O Ministério da Agricultura informou, em nota divulgada nesta sexta-feira (28/8), que a vantagem econômica da decisão do governo dos Estados Unidos de ampliar, temporariamente, a importação de carne bovina “é significativa” e que o Brasil tem condições de “se beneficiar de grande parte dela”.
A decisão dos EUA, anunciada na noite de quarta-feira (26/8) pelo presidente americano Donal Trump, criou uma nova cota de 300 mil toneladas, em aparas magras e recortes de carne bovina, com taxa reduzida. O produto é utilizado pela indústria americana na fabricação de carne moída.
A tarifa de importação aplicada atualmente é de 26,4%. Para as 300 mil toneladas incluídas na nova cota, a taxa será de US$ 44 por tonelada, informou o ministério na nota.

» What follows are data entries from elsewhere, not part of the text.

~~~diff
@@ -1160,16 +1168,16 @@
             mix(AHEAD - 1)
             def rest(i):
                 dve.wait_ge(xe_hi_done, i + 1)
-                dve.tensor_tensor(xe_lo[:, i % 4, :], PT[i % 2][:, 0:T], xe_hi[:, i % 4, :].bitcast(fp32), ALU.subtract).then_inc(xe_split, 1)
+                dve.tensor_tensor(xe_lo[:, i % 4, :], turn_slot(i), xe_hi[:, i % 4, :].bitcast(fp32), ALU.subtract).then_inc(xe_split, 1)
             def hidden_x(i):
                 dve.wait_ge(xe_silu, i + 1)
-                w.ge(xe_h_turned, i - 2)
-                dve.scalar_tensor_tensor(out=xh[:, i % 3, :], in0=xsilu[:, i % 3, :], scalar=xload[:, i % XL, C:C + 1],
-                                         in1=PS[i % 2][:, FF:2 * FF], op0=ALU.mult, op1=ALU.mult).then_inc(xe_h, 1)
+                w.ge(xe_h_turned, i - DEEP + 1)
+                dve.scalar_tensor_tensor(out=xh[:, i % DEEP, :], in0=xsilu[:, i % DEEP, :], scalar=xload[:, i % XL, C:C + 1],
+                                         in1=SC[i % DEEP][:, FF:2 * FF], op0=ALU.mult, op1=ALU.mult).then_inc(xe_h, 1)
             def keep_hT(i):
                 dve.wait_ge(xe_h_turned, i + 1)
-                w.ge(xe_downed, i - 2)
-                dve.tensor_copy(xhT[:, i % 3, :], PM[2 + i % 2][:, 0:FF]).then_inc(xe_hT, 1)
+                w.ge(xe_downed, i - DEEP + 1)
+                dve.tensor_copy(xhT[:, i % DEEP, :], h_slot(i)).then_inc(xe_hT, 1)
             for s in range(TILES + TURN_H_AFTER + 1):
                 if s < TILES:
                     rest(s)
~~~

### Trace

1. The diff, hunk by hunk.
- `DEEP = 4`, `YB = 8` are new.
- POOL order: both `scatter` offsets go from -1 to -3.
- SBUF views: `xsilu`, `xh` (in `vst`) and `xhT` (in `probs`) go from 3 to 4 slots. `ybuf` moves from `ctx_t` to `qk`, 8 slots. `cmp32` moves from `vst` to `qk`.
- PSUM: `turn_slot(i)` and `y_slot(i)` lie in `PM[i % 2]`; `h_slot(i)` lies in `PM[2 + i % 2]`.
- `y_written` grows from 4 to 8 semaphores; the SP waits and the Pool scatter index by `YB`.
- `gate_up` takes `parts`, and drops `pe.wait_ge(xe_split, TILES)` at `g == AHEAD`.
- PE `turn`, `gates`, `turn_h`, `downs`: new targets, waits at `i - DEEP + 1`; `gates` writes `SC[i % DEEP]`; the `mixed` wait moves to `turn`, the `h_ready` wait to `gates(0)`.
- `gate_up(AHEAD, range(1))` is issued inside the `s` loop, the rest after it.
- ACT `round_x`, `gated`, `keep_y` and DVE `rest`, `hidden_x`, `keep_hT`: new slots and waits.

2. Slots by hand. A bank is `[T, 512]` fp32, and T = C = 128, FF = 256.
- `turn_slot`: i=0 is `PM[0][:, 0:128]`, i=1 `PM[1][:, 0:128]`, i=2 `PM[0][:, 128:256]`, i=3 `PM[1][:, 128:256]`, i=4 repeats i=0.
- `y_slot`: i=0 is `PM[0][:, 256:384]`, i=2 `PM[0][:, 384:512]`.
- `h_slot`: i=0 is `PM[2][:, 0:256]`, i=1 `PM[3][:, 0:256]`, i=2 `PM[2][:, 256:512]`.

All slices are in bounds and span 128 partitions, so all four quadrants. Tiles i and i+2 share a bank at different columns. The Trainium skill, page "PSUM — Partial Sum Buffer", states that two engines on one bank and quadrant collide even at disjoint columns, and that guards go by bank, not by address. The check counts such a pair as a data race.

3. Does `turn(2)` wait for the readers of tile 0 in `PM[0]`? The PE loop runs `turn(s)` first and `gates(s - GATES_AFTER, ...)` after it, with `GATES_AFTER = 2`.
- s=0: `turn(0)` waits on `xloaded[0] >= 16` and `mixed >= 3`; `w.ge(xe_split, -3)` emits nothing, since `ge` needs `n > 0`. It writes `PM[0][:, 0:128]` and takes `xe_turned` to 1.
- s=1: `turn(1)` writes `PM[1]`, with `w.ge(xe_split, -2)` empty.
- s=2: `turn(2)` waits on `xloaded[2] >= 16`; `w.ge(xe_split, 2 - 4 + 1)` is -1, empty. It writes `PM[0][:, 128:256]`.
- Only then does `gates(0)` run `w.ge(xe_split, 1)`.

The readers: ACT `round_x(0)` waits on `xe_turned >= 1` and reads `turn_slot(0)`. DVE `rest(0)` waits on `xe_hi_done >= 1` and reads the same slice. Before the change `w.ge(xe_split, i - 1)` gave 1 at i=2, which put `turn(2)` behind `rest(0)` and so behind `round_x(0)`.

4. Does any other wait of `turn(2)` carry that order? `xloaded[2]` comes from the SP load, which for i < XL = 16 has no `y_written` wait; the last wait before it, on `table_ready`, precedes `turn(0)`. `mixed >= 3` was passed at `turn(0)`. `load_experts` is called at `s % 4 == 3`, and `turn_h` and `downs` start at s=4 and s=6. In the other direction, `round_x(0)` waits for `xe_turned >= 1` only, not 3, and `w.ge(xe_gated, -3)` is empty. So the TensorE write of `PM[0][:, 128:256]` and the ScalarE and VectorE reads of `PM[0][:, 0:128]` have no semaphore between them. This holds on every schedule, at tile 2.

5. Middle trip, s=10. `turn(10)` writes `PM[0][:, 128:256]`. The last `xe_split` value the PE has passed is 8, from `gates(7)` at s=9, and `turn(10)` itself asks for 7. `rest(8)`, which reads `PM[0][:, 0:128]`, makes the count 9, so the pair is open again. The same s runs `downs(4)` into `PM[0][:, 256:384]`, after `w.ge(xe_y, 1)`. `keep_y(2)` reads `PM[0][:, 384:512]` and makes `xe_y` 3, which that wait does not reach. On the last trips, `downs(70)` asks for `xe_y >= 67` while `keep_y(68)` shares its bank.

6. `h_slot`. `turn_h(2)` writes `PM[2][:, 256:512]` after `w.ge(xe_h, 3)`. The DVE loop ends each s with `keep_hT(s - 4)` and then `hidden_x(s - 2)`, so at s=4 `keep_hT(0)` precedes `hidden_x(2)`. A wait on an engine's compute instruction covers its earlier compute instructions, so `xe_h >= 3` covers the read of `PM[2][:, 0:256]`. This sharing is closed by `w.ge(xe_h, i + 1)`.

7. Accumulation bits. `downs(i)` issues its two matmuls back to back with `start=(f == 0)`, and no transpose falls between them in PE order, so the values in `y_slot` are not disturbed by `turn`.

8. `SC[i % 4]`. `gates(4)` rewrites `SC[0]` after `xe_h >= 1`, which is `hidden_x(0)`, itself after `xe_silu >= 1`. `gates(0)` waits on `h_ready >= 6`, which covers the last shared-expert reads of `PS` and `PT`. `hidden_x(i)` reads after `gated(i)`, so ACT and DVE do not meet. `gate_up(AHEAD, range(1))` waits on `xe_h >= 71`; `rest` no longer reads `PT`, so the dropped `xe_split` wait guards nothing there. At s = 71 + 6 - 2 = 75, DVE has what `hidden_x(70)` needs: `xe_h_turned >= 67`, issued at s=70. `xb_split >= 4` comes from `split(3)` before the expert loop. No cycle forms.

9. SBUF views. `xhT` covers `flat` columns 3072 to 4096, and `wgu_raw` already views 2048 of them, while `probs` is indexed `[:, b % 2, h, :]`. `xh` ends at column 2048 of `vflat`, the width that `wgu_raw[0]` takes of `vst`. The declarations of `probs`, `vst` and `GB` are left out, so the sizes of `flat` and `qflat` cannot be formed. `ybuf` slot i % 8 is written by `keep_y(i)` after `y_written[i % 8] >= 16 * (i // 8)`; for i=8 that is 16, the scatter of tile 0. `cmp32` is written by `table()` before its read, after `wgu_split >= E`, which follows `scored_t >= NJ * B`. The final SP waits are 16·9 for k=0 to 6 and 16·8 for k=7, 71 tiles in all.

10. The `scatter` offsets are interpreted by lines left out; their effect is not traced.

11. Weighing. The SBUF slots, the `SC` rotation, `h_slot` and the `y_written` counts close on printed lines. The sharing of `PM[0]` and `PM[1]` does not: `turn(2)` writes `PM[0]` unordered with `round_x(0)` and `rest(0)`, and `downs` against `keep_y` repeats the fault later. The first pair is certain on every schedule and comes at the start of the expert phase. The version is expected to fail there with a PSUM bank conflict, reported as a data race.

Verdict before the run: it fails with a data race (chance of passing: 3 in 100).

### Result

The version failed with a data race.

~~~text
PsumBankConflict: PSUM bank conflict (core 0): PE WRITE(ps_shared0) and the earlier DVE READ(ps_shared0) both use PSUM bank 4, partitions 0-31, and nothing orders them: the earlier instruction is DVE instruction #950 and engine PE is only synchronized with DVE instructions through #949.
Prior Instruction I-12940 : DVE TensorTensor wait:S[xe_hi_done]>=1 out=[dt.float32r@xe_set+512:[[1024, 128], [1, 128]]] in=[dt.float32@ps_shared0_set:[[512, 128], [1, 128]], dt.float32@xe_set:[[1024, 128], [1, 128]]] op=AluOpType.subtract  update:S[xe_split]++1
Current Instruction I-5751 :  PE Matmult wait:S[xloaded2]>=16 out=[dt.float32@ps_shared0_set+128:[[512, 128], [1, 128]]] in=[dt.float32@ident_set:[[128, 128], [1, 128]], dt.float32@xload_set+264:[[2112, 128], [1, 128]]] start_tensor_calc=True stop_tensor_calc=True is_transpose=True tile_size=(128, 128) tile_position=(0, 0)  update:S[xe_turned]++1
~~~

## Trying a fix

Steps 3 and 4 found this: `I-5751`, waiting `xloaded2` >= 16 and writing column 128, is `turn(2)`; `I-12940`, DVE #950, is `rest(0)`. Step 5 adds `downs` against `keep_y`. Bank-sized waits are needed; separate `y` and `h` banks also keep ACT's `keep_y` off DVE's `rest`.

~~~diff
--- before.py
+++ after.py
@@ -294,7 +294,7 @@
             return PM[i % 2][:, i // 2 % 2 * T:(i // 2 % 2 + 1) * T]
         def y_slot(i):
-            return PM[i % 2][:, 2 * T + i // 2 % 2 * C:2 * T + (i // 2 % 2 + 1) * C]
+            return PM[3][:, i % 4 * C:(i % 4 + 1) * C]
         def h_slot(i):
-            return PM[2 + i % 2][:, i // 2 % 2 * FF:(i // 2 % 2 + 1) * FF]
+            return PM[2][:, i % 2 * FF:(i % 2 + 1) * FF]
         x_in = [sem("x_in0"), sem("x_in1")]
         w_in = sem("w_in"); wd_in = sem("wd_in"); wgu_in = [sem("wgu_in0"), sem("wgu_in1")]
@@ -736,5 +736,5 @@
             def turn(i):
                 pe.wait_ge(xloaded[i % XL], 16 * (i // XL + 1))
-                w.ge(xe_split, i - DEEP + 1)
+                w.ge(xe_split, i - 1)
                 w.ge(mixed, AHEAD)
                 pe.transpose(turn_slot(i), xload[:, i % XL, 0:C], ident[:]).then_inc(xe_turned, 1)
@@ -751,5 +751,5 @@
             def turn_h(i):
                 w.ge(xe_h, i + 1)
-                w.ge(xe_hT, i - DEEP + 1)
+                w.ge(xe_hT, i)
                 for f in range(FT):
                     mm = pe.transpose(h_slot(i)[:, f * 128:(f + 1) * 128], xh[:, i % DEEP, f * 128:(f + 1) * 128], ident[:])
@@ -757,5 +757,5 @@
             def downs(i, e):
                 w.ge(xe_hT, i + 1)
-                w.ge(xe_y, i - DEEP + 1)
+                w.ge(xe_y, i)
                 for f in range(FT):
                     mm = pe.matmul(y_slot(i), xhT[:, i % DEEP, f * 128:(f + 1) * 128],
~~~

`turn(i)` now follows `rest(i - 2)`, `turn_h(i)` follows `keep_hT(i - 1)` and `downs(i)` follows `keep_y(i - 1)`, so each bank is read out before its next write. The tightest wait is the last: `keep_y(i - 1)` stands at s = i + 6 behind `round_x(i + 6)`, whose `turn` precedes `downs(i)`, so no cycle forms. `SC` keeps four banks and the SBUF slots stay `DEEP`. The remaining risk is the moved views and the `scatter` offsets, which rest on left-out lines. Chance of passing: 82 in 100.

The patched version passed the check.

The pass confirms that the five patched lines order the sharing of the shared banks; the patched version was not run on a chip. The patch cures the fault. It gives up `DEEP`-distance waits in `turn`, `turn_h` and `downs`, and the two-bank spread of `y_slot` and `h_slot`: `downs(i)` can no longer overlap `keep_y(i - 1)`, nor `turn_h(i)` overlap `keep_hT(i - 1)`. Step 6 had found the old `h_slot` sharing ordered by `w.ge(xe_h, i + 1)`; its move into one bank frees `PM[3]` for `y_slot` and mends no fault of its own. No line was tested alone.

A Pasta disse que “seguirá acompanhando a implementação da medida e seus impactos sobre o comércio internacional de carne bovina, em articulação com o setor produtivo e exportador brasileiro, visando identificar oportunidades e apoiar a ampliação da presença da carne bovina brasileira em mercados estratégicos”.
Segundo o Ministério da Agricultura, a medida contempla todos os países que não possuem cotas específicas perante os EUA, como é o caso do Brasil, Paraguai, Irlanda e outros. A decisão vale de 1º de setembro a 30 de novembro de 2026.

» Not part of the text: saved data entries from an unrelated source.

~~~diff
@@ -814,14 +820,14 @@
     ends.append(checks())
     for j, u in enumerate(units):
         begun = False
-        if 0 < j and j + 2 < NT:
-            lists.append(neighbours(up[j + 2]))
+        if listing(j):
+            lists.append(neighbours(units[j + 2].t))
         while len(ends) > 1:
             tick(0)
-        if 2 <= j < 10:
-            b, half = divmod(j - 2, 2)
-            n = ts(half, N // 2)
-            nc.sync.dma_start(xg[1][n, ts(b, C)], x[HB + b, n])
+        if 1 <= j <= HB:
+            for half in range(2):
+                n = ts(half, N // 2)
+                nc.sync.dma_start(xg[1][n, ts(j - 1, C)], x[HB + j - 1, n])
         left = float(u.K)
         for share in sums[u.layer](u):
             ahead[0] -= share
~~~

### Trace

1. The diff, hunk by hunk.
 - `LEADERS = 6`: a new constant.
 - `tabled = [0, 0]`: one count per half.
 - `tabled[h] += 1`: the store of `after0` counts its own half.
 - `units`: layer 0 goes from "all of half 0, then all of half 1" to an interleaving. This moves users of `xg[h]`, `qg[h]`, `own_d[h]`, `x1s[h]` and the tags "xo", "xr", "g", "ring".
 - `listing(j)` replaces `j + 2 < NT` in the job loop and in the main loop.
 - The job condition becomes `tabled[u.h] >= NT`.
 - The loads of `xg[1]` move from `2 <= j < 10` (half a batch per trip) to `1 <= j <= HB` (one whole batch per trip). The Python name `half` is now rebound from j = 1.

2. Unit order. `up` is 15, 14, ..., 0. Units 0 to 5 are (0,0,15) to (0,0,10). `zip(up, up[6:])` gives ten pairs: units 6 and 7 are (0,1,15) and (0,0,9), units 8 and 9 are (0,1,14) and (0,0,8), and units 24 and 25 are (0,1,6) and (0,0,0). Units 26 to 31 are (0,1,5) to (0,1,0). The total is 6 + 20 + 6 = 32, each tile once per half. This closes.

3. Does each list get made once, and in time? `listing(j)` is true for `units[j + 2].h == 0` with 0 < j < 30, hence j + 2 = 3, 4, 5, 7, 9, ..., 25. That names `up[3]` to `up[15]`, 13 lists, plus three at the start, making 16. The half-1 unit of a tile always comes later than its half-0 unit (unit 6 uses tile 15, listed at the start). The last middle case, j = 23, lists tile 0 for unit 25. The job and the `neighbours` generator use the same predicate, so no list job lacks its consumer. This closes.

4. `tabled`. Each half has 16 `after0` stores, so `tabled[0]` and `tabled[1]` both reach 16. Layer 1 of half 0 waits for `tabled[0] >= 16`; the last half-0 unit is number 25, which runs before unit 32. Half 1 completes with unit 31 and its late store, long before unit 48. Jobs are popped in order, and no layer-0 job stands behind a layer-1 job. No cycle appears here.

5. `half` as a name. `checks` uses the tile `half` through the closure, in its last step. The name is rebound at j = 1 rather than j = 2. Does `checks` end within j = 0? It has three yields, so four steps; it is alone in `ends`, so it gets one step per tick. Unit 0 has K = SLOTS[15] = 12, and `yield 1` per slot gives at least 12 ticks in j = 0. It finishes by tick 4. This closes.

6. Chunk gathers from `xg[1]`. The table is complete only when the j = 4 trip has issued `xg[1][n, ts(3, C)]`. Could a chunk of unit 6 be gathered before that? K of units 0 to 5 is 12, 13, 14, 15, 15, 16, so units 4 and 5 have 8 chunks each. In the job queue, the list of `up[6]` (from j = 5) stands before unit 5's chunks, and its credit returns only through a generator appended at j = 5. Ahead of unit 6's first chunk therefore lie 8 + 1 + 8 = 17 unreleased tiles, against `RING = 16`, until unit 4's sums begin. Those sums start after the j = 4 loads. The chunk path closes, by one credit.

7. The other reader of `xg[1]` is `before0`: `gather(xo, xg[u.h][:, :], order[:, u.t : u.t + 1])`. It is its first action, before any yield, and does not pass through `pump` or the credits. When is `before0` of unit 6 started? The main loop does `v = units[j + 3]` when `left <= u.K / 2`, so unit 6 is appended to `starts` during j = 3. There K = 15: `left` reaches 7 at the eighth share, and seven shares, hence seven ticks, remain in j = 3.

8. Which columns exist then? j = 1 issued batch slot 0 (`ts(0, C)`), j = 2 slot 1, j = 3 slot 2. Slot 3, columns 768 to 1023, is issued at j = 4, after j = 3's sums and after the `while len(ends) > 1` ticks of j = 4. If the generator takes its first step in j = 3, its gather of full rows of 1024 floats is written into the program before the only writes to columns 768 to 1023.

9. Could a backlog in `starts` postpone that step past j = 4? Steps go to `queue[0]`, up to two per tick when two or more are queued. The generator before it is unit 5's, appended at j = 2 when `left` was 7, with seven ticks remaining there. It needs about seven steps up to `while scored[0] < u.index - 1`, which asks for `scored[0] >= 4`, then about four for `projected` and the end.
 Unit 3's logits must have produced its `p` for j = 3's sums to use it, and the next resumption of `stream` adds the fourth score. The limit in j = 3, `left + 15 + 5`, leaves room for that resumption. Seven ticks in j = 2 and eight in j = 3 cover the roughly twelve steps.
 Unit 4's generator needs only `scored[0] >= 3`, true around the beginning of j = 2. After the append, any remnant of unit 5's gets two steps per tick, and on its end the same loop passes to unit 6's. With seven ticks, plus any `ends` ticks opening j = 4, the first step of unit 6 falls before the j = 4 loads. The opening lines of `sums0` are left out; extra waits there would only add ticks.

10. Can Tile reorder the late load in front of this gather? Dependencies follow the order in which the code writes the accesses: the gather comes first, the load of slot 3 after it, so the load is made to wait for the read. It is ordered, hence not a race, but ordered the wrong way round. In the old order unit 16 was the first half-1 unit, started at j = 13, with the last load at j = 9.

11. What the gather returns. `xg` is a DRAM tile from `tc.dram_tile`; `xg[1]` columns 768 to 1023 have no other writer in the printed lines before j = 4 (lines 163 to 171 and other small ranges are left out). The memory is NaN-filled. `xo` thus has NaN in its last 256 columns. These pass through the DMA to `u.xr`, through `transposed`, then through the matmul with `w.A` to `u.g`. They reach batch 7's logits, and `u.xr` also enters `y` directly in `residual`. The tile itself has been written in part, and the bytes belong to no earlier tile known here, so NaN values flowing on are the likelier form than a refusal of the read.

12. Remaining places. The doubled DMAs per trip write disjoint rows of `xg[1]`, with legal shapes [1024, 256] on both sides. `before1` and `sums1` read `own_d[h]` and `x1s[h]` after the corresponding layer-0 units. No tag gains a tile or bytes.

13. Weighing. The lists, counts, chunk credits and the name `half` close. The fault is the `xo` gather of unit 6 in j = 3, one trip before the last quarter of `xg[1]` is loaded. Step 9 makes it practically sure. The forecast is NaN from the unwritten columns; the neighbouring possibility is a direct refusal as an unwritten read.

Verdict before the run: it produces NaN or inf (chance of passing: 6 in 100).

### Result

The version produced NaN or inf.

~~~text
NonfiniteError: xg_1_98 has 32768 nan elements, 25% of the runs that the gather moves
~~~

O ministério salientou, na nota, que as autoridades dos EUA vão monitorar os preços de importação referentes a esse volume adicional anunciado. “Se as importações americanas, dentro da cota expandida, não estiverem sendo vendidas a um preço 25% abaixo do preço de mercado, os EUA poderão eliminar imediatamente qualquer parcela restante da cota ampliada”.
Fonte: Globo Rural.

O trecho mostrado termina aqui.